I strongly disagree with "Defensive driving courses"  simply because they are divorced from ab initio learning. It's too late for a kid with a shiny, new set of P plates to book in for a defensive driving course If they could find one and afford it. Probably the world standard in driver training syllabuses is the Hendon Police Driving School one. Just because "police" is in the title don't think it's to teach police how to drive at high speed. It's the course they give student police to authorise them to drive "panda" cars. I reckon the central thread of that course is "keep your eyes open".  See how onetrack avoided a collision because he kept his eyes open? 

 

16 minutes ago, onetrack said:

I was driving up a local street outside a local big school the other day, and had a woman pull out from behind a parked car,

One of the lessons in the Hendon course is called the "Observation Drive". The student takes a drive with an instructor on public roads and is required to say out loud every thing they can see that could affect the passage of the vehicle along the road. It makes the student pay attention to what is further down the road than the car's front number plate.

 

3 hours ago, nomadpete said:

I have done defensive driver training (skid pan, emergency procedures, etc)

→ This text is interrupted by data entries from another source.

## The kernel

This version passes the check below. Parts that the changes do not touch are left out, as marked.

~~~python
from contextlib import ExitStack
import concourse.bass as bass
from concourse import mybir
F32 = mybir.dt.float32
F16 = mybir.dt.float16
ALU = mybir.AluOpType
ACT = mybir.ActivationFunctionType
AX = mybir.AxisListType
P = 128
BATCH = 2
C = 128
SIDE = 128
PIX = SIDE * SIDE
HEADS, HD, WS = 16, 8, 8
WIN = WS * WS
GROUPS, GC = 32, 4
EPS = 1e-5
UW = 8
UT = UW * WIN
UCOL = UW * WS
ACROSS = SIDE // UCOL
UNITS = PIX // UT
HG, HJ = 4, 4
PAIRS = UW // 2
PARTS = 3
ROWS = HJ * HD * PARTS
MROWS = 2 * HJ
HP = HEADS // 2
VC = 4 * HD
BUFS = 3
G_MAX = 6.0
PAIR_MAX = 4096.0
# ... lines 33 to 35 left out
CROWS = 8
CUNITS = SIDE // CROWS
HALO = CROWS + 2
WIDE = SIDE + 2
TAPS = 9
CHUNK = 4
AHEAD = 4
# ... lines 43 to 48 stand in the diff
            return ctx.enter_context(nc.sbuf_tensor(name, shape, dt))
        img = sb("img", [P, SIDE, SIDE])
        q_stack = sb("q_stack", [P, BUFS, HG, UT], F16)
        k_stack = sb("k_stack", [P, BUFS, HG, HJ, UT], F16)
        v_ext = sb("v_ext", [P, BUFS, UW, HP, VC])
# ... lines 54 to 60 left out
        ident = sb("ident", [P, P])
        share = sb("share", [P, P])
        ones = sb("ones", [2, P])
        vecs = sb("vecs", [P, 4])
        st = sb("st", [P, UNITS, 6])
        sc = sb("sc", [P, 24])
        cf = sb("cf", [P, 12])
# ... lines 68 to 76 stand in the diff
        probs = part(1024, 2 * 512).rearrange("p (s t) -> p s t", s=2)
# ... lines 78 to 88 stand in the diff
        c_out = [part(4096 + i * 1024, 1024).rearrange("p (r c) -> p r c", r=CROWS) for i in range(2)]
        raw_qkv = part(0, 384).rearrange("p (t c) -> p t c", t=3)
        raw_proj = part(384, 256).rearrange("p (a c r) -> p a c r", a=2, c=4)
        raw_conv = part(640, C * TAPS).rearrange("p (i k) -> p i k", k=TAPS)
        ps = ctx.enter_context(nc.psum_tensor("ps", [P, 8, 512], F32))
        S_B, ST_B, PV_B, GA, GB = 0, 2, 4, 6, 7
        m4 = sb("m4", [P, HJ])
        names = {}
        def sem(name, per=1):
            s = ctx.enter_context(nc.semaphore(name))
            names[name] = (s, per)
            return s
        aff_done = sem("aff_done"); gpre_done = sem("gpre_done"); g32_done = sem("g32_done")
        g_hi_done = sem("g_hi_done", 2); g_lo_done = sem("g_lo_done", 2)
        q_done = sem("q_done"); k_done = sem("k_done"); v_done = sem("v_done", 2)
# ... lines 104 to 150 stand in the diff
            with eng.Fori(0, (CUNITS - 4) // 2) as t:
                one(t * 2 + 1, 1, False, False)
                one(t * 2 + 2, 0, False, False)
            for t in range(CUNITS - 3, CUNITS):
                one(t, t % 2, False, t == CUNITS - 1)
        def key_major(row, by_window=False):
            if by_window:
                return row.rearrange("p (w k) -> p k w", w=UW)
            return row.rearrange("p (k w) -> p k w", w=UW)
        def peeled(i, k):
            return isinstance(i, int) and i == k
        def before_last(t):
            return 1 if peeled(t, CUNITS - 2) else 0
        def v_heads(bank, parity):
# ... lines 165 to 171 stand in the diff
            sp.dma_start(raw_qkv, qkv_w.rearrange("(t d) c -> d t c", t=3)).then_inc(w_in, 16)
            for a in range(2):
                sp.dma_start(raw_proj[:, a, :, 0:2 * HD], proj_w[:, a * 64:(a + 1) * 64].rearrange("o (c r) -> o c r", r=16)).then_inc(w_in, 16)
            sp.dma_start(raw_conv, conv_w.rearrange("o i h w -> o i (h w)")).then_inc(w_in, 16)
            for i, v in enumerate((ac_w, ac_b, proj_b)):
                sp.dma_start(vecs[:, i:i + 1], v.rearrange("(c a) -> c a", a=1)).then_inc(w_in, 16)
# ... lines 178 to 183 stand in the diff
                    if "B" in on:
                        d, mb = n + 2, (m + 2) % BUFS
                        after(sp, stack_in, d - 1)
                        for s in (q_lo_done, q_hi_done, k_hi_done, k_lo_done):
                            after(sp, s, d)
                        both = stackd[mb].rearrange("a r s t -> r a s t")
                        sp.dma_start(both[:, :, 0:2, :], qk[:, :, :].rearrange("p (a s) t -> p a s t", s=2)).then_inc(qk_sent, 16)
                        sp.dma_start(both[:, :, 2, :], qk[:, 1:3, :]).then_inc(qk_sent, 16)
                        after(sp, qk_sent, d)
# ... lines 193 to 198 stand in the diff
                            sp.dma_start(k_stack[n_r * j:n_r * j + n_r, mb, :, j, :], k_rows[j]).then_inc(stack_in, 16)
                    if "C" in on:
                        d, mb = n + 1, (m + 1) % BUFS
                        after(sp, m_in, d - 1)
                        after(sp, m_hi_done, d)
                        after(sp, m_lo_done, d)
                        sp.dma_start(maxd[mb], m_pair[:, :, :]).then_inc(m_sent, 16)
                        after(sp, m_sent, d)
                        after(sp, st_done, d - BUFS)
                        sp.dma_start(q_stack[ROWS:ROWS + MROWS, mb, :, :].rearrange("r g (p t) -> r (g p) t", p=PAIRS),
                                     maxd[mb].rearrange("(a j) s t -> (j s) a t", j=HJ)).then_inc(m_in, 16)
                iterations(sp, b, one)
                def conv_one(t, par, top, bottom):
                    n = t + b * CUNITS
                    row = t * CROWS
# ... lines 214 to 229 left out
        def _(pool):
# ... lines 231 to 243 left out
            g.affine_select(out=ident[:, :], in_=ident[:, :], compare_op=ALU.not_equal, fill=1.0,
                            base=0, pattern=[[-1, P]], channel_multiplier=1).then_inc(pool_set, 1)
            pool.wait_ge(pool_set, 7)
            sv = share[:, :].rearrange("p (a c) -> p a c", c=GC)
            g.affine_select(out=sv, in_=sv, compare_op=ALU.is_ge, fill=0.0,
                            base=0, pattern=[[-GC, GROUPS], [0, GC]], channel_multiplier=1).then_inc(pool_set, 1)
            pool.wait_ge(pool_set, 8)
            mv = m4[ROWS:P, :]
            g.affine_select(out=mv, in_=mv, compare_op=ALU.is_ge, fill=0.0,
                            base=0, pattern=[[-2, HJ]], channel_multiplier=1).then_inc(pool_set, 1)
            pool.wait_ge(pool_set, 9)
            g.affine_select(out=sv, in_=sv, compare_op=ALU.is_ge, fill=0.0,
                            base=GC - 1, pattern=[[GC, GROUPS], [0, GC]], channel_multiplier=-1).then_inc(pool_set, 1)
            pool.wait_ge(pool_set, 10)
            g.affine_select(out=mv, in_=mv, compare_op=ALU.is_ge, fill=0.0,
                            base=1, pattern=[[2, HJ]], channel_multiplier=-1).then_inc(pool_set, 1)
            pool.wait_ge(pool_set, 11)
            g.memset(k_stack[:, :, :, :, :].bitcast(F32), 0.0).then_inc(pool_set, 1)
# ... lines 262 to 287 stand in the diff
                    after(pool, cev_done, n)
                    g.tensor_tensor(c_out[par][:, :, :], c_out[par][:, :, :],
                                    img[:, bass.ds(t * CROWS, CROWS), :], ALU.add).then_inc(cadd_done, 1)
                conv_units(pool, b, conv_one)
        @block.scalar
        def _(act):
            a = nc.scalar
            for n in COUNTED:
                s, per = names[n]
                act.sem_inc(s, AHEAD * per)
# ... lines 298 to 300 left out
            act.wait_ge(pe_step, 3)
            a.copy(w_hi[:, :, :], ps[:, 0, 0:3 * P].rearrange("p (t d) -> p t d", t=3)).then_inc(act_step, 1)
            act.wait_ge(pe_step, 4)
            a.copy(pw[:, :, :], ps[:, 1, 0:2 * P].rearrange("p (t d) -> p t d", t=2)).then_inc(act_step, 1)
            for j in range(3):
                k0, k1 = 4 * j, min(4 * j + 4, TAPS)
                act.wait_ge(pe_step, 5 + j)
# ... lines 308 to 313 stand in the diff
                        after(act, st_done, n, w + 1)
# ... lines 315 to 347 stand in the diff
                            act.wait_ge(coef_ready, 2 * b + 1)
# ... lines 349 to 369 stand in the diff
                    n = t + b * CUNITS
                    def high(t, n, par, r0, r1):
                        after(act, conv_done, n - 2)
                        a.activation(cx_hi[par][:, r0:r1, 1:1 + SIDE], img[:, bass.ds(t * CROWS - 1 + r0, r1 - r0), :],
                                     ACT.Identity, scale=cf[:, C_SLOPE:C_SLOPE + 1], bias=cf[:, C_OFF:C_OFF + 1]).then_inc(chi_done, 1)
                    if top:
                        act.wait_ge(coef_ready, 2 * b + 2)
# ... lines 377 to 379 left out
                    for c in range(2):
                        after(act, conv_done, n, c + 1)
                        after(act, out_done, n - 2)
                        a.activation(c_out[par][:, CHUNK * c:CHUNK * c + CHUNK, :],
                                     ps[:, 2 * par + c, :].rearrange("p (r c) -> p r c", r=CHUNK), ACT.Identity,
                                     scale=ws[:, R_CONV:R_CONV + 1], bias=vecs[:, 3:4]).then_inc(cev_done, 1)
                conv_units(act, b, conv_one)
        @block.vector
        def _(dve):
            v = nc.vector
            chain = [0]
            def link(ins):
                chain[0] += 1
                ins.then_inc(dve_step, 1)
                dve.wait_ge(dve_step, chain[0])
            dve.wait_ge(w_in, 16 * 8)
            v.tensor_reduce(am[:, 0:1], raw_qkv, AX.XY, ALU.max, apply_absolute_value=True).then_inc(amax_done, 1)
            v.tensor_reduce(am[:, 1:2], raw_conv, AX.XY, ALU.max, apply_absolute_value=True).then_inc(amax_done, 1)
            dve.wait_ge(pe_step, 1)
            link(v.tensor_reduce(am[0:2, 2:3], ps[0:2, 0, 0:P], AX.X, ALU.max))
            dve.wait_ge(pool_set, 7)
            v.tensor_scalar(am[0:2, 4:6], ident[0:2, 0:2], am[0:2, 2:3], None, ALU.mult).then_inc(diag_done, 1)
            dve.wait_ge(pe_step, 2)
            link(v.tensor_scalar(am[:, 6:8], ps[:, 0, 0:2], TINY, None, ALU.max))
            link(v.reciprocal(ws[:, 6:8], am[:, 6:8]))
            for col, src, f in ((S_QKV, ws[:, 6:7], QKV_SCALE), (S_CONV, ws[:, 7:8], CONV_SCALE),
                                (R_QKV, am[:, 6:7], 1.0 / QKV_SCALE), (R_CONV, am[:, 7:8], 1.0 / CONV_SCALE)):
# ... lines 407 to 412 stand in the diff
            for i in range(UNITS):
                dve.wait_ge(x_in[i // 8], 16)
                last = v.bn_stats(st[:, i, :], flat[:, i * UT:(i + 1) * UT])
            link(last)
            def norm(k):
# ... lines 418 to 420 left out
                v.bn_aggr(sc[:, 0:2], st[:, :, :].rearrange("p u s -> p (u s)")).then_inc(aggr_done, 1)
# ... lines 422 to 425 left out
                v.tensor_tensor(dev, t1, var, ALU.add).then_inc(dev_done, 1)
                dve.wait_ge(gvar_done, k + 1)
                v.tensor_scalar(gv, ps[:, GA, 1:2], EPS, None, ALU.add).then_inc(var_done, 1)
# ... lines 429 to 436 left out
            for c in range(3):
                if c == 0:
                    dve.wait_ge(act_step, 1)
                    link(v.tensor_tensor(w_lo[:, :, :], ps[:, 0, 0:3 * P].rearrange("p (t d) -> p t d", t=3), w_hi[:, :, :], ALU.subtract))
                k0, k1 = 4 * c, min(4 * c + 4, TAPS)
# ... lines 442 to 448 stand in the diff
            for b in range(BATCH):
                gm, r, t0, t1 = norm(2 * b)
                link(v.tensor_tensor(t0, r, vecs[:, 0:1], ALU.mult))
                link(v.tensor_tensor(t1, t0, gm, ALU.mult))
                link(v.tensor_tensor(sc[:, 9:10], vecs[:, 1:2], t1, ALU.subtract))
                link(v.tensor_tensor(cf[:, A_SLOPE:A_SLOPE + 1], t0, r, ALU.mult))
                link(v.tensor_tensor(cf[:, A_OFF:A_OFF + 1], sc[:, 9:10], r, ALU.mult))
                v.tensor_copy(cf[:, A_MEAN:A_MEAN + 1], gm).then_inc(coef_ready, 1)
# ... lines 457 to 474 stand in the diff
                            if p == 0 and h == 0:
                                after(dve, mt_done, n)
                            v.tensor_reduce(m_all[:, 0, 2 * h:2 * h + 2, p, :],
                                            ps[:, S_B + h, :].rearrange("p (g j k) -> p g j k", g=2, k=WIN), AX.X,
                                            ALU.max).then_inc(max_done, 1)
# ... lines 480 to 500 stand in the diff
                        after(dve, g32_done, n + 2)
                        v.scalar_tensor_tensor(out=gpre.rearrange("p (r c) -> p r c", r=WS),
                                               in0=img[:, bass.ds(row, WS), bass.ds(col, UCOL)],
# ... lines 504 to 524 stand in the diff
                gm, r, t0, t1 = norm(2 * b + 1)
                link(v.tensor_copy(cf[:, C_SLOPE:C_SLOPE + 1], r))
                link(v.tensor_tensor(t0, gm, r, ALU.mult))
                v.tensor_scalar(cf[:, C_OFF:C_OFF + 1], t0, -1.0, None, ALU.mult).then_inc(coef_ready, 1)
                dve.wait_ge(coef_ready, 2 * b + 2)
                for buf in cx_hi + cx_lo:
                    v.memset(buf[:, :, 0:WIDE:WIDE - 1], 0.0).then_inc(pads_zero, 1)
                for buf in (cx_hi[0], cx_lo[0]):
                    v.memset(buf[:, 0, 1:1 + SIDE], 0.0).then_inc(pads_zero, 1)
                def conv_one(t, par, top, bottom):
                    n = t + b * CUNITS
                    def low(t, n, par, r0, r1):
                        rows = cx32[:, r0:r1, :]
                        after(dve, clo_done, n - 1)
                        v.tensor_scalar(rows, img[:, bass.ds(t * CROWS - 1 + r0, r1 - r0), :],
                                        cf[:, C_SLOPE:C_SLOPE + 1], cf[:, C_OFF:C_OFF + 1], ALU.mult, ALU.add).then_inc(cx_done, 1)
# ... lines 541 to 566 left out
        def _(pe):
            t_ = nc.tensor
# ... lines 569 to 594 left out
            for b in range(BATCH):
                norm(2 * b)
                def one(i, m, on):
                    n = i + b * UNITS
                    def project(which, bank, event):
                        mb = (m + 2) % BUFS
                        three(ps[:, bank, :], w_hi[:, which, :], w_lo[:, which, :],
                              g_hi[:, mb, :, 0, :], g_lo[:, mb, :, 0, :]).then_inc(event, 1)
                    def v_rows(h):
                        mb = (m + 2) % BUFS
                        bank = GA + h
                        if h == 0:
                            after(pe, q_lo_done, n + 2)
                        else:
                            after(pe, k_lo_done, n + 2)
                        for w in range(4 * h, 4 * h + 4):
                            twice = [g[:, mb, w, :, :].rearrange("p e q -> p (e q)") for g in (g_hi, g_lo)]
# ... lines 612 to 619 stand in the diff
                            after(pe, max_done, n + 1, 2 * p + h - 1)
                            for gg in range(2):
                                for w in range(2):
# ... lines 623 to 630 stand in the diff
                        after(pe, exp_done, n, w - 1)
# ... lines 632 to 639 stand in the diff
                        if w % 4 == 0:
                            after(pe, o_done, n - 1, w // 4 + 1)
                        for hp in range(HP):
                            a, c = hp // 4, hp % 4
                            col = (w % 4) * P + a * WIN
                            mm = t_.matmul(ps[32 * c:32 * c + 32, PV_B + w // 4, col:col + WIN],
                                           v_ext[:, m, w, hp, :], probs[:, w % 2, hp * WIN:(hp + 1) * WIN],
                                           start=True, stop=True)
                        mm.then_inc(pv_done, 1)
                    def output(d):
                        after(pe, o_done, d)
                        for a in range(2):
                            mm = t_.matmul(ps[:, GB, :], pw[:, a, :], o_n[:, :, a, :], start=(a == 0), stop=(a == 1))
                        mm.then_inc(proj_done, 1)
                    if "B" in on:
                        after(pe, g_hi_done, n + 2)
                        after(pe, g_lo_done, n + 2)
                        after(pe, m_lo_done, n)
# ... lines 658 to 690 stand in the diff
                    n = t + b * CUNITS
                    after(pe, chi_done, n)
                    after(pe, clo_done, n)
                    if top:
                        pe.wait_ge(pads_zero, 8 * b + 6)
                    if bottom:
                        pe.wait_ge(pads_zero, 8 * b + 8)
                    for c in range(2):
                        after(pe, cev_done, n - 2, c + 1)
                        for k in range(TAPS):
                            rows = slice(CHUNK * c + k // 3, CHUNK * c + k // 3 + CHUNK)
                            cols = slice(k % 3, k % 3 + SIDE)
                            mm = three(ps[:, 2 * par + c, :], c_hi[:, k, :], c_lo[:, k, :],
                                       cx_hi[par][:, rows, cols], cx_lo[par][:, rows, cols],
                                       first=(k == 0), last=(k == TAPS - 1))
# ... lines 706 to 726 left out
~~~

Training on a skid pan is good for only one thing, and one thing alone - how to recognise an impending skid. Did your flying instructor simply pull off the power and yank back and afterwards tell you, "That was a stall". No way. It was explained to you in the pre-flight what a stall is and what you should look for at the approach to a stall, and how to get away from the approaching stall. I've seen trainee drivers on a skid pan think it's great fun to lose control, all the while wasting their turn to learn how to avoid skidding. And how do the instructors test a student's knowledge and skill? By making them travel around a route on the skid pan as quickly as possible, but without losing control. As that ancient Roman charioteer said, "Festina lente - hasten slowly".

 

Similarly for emergency stops. The thing to learn is that locking the brakes on stops them doing their job of efficiently slowing the rotation of the wheels. Then, when the wheels are lock, all the "grip" is being used to affect motion along the longitudinal (front to back) axis of the vehicle. There is no "grip" left to effect change of direction (steering). The only non-collision way a vehicle will change direction when the wheels are locked and the vehicle is skidding is due to the sideways vector of the Force of Gravity created by the camber of the  road. A skidding vehicle will slide to the edge  of the road.

 

Students are surprised when they see how much distance is covered in a skidding stop from the time the brakes lock the wheels. To that you have to add the distance travelled from the time the driver realises the need to stop, plus the time to get onto the brake, plus the time it takes for the braking system to lock the wheels and for the tyres to heat enough to smear bitumen to make a skid mark. Have you seen those "Distance to stop" diagram? All crap because they depend on the type and quality of the road surface coating, as well as the gradient of the road surface and the tyre compound. 

 

Please don't ask me to write out the Physics of all this. Look at the trouble I got into elsewhere when I was inclined on another topic. Just trust me. I was with the Government.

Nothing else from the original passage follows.